• WHAT THE TASK ASKS
Count the lines in the entries below that include the word "base". Give nothing but the number.

#### SOURCE DATA ####

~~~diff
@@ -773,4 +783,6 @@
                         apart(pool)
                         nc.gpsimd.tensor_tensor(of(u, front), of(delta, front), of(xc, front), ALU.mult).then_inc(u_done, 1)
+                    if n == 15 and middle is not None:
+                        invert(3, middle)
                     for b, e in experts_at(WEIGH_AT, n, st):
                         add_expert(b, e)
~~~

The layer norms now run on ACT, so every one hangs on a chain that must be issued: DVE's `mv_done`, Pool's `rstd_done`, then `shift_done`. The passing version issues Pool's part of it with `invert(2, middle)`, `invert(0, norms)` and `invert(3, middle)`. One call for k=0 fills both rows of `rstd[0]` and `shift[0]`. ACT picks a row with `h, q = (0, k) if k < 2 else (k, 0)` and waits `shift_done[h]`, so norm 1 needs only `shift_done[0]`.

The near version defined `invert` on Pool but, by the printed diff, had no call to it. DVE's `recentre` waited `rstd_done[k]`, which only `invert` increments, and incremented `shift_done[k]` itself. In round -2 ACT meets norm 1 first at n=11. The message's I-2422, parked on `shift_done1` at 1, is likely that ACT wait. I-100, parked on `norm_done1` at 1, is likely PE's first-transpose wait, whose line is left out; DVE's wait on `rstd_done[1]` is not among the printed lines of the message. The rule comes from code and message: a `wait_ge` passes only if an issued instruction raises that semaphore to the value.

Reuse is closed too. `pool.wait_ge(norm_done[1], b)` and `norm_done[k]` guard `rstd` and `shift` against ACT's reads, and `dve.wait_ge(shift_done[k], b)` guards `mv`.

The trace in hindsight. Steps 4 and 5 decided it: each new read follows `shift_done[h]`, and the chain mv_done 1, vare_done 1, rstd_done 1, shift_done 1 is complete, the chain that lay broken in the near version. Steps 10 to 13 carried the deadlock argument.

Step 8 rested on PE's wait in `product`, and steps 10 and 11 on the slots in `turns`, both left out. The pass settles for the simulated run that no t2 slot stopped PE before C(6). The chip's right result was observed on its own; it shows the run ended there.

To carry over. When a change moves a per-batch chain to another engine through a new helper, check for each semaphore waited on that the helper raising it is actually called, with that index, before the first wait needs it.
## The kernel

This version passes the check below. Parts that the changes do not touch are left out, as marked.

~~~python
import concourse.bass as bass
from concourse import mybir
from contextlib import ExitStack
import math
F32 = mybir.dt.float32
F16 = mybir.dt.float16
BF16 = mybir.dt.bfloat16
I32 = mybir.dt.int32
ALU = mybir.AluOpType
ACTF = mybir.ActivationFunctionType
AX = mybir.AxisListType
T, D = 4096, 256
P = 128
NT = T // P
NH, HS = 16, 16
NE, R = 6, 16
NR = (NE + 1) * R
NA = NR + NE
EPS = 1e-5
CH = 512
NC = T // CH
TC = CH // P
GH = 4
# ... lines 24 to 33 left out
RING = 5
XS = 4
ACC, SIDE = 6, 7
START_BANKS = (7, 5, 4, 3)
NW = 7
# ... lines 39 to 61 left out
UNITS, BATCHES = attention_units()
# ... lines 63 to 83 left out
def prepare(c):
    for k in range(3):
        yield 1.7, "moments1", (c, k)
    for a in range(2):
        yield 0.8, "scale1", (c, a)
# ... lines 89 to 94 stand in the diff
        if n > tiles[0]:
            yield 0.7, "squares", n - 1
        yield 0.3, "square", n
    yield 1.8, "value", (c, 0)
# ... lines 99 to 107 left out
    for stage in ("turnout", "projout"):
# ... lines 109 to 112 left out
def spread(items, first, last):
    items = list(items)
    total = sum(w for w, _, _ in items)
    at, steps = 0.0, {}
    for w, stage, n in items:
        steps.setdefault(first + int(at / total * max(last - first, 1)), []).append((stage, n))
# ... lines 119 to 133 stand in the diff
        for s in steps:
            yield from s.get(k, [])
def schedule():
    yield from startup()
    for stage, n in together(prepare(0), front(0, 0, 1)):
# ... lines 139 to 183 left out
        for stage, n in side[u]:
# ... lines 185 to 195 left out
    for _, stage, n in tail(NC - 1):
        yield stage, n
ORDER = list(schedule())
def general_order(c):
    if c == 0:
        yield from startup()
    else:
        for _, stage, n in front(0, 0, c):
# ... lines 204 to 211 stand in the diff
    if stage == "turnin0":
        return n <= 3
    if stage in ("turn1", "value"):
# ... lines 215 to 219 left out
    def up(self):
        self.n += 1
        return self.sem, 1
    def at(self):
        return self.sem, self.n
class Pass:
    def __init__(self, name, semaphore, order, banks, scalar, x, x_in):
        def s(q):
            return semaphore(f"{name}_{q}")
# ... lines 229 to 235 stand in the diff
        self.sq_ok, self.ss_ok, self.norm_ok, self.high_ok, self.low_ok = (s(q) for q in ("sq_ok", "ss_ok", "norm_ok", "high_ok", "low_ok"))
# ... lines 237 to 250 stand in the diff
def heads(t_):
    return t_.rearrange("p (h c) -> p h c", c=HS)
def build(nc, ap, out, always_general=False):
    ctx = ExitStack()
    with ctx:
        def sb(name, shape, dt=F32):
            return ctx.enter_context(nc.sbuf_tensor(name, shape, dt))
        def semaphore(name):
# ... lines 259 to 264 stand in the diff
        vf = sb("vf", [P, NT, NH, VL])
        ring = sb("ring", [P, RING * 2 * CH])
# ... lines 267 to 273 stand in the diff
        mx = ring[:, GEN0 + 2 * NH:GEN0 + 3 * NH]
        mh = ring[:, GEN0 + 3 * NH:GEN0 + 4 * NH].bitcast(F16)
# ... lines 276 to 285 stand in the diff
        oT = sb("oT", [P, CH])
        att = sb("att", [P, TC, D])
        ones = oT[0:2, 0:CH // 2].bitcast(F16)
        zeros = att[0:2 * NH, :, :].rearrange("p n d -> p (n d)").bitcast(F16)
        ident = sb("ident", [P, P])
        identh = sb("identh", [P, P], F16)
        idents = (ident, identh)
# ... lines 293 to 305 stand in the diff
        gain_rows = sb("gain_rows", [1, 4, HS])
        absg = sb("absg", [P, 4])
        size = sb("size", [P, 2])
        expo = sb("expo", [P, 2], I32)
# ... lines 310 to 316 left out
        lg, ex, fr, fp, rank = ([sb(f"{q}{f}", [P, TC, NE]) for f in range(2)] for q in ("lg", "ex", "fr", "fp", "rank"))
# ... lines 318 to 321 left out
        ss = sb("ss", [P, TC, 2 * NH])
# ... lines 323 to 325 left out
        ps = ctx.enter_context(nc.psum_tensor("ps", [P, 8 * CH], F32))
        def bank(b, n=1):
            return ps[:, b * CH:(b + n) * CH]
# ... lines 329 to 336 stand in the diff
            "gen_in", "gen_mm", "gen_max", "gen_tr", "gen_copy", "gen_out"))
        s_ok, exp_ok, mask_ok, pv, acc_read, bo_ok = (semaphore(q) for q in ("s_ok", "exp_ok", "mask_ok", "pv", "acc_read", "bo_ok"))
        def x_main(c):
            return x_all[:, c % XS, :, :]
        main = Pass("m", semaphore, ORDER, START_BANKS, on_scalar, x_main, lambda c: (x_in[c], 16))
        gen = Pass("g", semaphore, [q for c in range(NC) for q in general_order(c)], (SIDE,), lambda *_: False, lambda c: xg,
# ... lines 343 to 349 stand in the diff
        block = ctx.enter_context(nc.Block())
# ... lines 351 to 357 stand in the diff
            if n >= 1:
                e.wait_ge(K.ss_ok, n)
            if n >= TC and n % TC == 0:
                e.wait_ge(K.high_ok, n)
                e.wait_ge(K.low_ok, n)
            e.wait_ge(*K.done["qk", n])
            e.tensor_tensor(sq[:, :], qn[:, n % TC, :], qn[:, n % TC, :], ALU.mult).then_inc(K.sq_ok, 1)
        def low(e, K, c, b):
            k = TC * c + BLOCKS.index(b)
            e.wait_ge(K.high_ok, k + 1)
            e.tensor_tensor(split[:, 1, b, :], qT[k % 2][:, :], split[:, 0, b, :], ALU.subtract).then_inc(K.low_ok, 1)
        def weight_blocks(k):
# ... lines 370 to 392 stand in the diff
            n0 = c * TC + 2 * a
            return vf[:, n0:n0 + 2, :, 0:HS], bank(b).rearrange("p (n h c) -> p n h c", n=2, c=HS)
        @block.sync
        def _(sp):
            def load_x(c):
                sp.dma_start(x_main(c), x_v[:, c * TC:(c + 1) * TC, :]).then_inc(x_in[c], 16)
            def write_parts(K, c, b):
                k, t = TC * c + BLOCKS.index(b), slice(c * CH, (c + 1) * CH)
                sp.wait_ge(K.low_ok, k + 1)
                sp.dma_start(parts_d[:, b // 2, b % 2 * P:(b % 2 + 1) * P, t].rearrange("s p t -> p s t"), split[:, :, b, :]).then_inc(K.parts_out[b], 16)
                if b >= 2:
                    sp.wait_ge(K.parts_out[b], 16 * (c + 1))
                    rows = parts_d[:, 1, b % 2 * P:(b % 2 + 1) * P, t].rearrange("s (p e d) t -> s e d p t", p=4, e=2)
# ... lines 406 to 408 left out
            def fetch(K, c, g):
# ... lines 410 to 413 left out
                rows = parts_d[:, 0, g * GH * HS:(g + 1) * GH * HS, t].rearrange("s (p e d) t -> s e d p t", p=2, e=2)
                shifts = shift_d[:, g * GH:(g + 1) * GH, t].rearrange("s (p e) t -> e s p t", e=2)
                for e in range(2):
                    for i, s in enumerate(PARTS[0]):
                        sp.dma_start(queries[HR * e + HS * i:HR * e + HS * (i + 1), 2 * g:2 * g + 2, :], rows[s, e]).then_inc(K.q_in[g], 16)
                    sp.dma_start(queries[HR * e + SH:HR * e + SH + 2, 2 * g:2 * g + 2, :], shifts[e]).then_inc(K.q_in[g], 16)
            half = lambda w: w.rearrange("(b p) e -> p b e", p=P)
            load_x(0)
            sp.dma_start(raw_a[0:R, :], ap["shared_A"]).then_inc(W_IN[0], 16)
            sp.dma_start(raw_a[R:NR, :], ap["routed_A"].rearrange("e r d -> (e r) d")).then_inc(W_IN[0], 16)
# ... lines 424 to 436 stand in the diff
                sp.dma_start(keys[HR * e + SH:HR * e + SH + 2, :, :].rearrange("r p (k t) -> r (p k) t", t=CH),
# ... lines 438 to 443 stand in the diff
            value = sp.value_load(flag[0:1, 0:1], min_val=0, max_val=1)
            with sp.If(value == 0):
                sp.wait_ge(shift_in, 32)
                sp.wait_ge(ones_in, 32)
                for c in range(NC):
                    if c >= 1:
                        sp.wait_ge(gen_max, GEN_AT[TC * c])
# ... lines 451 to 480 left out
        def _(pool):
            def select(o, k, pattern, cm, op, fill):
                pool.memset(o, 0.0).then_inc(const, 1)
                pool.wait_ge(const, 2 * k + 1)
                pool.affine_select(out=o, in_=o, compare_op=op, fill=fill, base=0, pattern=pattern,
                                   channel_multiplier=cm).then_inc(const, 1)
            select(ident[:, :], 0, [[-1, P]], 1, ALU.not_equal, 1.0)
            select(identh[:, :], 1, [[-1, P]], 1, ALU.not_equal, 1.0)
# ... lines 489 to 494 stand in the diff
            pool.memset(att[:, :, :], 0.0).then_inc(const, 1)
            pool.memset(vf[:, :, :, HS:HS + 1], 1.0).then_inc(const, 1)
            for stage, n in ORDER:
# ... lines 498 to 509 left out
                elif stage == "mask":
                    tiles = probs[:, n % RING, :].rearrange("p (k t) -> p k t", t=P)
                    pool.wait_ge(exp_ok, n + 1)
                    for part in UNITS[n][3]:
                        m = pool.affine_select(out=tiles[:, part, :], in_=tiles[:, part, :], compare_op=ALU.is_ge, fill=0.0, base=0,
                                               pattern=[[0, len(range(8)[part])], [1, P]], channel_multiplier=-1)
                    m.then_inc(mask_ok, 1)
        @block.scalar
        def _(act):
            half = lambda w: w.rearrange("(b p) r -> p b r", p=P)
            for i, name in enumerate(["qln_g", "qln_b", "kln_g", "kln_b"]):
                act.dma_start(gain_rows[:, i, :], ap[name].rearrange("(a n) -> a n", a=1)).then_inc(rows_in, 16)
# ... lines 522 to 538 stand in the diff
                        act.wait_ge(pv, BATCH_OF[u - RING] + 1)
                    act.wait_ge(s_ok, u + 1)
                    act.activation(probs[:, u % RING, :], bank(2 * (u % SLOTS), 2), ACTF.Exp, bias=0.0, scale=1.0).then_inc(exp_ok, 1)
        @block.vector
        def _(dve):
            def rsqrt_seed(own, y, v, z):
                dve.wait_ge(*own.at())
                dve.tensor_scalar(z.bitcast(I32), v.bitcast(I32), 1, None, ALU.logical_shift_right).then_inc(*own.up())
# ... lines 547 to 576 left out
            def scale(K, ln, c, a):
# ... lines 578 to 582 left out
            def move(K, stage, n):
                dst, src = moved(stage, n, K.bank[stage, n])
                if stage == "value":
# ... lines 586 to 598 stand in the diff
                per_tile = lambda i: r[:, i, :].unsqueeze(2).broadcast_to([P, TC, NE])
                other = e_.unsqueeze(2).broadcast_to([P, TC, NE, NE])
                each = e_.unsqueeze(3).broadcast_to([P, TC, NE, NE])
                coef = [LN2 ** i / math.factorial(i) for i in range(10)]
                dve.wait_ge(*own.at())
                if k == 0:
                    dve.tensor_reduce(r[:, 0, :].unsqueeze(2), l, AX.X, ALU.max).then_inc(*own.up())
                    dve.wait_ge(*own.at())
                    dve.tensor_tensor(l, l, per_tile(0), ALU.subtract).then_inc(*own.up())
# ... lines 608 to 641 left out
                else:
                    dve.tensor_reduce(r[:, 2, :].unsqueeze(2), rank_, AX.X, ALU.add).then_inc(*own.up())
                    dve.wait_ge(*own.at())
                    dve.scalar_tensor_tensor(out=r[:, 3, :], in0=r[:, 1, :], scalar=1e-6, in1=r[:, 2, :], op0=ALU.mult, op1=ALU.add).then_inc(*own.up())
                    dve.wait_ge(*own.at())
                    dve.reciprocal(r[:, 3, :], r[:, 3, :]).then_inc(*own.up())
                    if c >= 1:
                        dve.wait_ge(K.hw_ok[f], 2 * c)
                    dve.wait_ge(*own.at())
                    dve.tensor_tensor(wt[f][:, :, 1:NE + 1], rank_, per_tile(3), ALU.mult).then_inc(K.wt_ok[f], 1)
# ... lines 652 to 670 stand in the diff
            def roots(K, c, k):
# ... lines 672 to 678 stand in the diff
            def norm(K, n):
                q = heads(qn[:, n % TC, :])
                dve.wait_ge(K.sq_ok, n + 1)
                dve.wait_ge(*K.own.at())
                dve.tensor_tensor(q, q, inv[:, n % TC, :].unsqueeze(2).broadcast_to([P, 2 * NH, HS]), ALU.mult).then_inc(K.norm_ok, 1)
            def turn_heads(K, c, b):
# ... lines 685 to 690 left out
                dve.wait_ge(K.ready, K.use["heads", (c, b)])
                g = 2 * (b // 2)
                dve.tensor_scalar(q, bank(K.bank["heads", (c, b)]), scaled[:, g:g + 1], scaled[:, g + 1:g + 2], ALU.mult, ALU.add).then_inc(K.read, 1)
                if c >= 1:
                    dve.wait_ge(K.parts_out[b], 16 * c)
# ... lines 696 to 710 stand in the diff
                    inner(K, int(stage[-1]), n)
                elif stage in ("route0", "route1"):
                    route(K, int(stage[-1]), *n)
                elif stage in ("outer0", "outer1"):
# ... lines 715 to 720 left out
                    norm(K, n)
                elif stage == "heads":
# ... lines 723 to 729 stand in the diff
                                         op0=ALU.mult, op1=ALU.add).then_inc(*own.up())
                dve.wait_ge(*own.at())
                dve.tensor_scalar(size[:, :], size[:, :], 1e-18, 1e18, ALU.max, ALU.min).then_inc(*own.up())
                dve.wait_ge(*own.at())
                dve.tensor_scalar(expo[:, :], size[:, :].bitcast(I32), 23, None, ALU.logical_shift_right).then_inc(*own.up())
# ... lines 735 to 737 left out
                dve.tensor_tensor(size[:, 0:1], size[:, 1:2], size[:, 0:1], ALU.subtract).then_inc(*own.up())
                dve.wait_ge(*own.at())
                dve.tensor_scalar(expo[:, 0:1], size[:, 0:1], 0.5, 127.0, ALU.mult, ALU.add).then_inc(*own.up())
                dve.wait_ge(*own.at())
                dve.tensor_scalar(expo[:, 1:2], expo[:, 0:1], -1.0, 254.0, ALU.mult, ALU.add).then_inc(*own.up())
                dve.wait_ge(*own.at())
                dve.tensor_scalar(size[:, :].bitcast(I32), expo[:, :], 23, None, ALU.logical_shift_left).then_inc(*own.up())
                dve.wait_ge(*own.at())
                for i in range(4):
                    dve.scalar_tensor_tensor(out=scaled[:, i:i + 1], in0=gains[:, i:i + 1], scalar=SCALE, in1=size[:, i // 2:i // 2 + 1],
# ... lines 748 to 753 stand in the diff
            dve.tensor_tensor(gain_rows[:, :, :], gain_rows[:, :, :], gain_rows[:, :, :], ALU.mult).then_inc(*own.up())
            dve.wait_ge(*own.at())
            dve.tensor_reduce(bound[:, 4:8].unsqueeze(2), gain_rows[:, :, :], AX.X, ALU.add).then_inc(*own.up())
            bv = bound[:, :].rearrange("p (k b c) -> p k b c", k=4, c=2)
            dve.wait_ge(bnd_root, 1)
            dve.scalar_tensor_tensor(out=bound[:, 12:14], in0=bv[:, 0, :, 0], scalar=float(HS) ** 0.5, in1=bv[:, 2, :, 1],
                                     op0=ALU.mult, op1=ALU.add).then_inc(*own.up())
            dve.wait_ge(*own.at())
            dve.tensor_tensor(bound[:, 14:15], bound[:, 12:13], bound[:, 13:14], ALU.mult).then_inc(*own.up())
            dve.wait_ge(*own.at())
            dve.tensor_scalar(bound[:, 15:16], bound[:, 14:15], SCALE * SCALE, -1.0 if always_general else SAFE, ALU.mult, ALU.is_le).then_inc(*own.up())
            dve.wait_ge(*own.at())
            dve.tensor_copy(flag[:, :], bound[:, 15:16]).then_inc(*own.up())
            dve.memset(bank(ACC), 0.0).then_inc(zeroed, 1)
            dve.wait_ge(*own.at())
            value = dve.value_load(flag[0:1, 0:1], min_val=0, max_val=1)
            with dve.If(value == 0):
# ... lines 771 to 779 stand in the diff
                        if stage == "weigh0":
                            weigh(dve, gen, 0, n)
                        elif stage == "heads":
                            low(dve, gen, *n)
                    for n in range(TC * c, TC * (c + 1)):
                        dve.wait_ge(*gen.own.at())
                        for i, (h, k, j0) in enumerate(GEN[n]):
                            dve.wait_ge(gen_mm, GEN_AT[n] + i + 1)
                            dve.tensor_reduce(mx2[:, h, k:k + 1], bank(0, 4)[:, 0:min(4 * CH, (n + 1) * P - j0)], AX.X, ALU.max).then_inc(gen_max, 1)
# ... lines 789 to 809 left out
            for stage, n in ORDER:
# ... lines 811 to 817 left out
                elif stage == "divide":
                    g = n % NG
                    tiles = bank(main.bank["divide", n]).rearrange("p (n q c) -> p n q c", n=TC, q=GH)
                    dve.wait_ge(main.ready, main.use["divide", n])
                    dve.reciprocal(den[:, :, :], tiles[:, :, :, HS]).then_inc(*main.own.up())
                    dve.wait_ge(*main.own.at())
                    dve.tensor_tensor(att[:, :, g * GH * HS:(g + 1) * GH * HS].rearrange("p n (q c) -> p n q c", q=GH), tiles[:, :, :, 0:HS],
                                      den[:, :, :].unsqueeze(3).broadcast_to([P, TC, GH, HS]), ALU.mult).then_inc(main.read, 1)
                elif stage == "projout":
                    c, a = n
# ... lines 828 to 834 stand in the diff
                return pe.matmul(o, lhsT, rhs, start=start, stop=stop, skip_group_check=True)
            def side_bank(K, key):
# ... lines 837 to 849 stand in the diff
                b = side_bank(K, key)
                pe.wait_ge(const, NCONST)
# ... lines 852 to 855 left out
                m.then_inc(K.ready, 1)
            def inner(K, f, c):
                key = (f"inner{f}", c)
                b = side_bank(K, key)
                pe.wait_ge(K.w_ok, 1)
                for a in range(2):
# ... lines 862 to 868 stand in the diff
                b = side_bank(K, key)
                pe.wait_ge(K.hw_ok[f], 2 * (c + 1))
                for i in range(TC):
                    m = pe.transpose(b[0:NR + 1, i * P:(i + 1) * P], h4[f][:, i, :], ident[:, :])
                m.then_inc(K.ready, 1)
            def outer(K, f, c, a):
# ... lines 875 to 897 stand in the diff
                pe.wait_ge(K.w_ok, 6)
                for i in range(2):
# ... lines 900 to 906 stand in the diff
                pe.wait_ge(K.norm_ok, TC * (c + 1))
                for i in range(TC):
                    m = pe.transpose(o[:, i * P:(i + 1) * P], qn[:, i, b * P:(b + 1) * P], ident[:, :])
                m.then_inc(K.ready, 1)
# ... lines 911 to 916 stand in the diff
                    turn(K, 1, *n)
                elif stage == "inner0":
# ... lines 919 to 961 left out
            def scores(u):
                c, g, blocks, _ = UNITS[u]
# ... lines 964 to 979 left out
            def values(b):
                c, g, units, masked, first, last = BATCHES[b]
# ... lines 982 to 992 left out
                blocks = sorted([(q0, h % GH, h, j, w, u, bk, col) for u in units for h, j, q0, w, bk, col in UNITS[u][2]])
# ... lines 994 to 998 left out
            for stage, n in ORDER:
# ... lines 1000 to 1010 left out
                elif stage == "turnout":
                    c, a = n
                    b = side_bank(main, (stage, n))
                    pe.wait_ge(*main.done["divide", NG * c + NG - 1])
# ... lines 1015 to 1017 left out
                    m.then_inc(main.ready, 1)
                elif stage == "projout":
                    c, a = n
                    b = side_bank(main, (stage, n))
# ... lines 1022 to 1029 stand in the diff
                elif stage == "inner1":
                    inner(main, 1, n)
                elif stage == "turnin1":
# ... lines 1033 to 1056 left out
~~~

####

• ANSWER BOX
2